Тогда приходится признать другое, а именно: сама природа искусства в современном буржуазном обществе изменилась (с точки зрения «классической традиции» – исказилась), во всяком случае, оно вобрало в себя, в самую свою структуру все эти противоречия, более того, «впало в неразрешимые противоречия с самим собой» (стр. 7). С такого знаменательного признания и начинает Ю. Давыдов свою книгу.

Указанные противоречия художественной культуры стягиваются в один узел – «отчуждения» (ставшего в последние годы предметом пристального внимания в вашей и зарубежной эстетике). Однако отчужденная структура искусства, отражающего «отчужденный мир», выявилась далеко не сразу – ведь из всех социальных деятельностей искусство наименее подвержено отчуждающим следствиям разделения труда. Так что долгое время в нашей эстетике существовала такая иллюзия: поскольку художник – «человек по профессии», то и внутри своей профессии он остается человеком, то есть гармонической личностью, даже в условиях всеобщего «профессионального идиотизма», о котором писал Маркс. Понадобилась вся аппаратура жесткого и тотального отчуждения человека при империалистическом развитии общества, чтобы обнажить корни этой иллюзии, чтобы противоречие искусства и жизни, замеченное еще Кантом, но в известном смысле загнанное его эпохой вглубь, вышло бы теперь – в XX веке – на поверхность.

Если для Канта и в особенности для Шиллера как глашатая перевоспитания человека искусство еще было средством примирения распавшихся «теоретической» и «практической» способностей, «духа и тела», личности и общества, то уже для немецких романтиков такое примирение стало принципиально невозможным. И Ю. Давыдов справедливо констатирует, что очень скоро «битва художника-романтика с внешним миром, с объективностью, с обыденностью, оказалась на поверку его эстетической полемикой с публикой, толпой – носительницей определенной суммы художественных традиций и стереотипов восприятия» (стр. 27).

Исследователю удалось показать сам «механизм» складывания духовной элиты. Так, у Шеллинга и у романтиков искусство оказывается высшей из всех духовных деятельностей, потому что оно – и только оно одно! – способно совмещать в себе эзотеричноси интеллекта со всеобщностью (по терминологии Шеллинга, «бесконечностью»), «экзотеричностью» чувства. Фихте же сформулировал это чисто теоретически: искусство делает высшую, трансцендентальную точку зрения точкой зрения обыденного сознания, ви´дение «немногих» (художников) – видением «всех» (людей). Далее. Все то, что должно быть присуще живой практической жизни личности, прежде всего внутренняя свобода (вспомним, что Кант называл историю человечества развитием понятия свободы), остается теперь только в искусстве, в сфере чисто эстетического сознания и, стало быть, его носителя- художника.

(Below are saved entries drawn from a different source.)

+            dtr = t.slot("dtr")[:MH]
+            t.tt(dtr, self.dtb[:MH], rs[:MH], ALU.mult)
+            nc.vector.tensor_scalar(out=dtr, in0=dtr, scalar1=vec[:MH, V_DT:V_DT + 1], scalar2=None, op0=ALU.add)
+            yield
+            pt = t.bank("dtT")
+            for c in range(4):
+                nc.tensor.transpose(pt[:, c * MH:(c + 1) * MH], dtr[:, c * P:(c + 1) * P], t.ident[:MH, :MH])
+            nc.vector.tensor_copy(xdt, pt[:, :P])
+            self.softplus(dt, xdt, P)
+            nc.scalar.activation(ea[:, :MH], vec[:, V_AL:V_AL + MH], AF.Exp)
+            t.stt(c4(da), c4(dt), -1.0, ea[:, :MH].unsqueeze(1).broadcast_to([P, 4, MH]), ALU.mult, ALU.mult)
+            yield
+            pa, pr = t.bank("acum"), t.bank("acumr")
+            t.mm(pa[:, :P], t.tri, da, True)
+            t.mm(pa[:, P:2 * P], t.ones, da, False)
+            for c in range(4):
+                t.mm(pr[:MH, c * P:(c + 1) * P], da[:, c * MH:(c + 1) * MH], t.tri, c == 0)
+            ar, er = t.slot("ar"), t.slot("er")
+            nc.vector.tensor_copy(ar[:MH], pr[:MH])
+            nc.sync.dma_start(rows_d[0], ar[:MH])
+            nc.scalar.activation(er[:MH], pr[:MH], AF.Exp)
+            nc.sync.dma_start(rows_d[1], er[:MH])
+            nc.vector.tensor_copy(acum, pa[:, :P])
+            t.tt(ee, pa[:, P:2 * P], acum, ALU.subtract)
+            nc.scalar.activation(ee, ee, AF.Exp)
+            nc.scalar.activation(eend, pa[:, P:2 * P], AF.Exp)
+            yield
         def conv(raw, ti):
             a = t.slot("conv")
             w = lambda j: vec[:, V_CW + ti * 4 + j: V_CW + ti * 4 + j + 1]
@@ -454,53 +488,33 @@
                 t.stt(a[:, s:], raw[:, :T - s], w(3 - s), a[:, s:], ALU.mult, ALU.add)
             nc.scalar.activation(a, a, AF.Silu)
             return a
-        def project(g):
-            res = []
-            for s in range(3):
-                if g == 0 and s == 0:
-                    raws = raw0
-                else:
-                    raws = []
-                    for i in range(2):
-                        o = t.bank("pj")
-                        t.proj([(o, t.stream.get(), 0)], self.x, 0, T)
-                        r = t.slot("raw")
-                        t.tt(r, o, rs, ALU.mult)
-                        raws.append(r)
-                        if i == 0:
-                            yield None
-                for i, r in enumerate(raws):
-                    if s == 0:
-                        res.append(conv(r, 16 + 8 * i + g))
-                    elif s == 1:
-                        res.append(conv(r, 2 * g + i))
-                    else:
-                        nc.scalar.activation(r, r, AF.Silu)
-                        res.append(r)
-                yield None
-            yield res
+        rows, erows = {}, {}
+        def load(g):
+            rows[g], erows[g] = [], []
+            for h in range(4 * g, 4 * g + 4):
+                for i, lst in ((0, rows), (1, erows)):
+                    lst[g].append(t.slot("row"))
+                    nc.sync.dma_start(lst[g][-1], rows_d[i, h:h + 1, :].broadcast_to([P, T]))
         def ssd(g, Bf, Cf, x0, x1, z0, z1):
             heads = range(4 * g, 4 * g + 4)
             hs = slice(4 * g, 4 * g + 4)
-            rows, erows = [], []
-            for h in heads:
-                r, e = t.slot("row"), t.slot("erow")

Художник – «гений» (по терминологии романтиков) оказывается единственно истинным человеком в ложном мире и холодном соседстве с остальными – отчужденными! – людьми. И хотя Ф. Шлегель завещал, что «ОТ всякого следует требовать гениальности, без того чтобы мы рассчитывали при этом на успех», на деле этим всяким становился лишь «гений», лишь избранный. «Но как только обнаруживается практическая не реализуемость «категорического императива гениальности» в качестве всеобщего требования, – продолжает автор «Искусства и элиты», – как только обнаруживается, что в действительности оно выполняется лишь немногими людьми… этот «императив» обнаруживает свою новую, неожиданную сторону. С его помощью утверждается достоинство этих «немногих людей» в качестве «избранных». Ибо только они удовлетворили требованию, предъявленному «всем» людям без исключения… Таи «категорический императив гениальности» обнаруживает свое подспудное элитарное содержание» (стр. 31).

Отсюда вполне последовательным для романтиков оказывался и следующий шаг: произведение гения не только создается «избранными», но и доступно-то только «гениям», то есть тоже избранной части общества; словом, уникальность творческой способности на одном полюсе предполагает исключительность воспринимающей способности на другом полюсе (стр. 30 – 33).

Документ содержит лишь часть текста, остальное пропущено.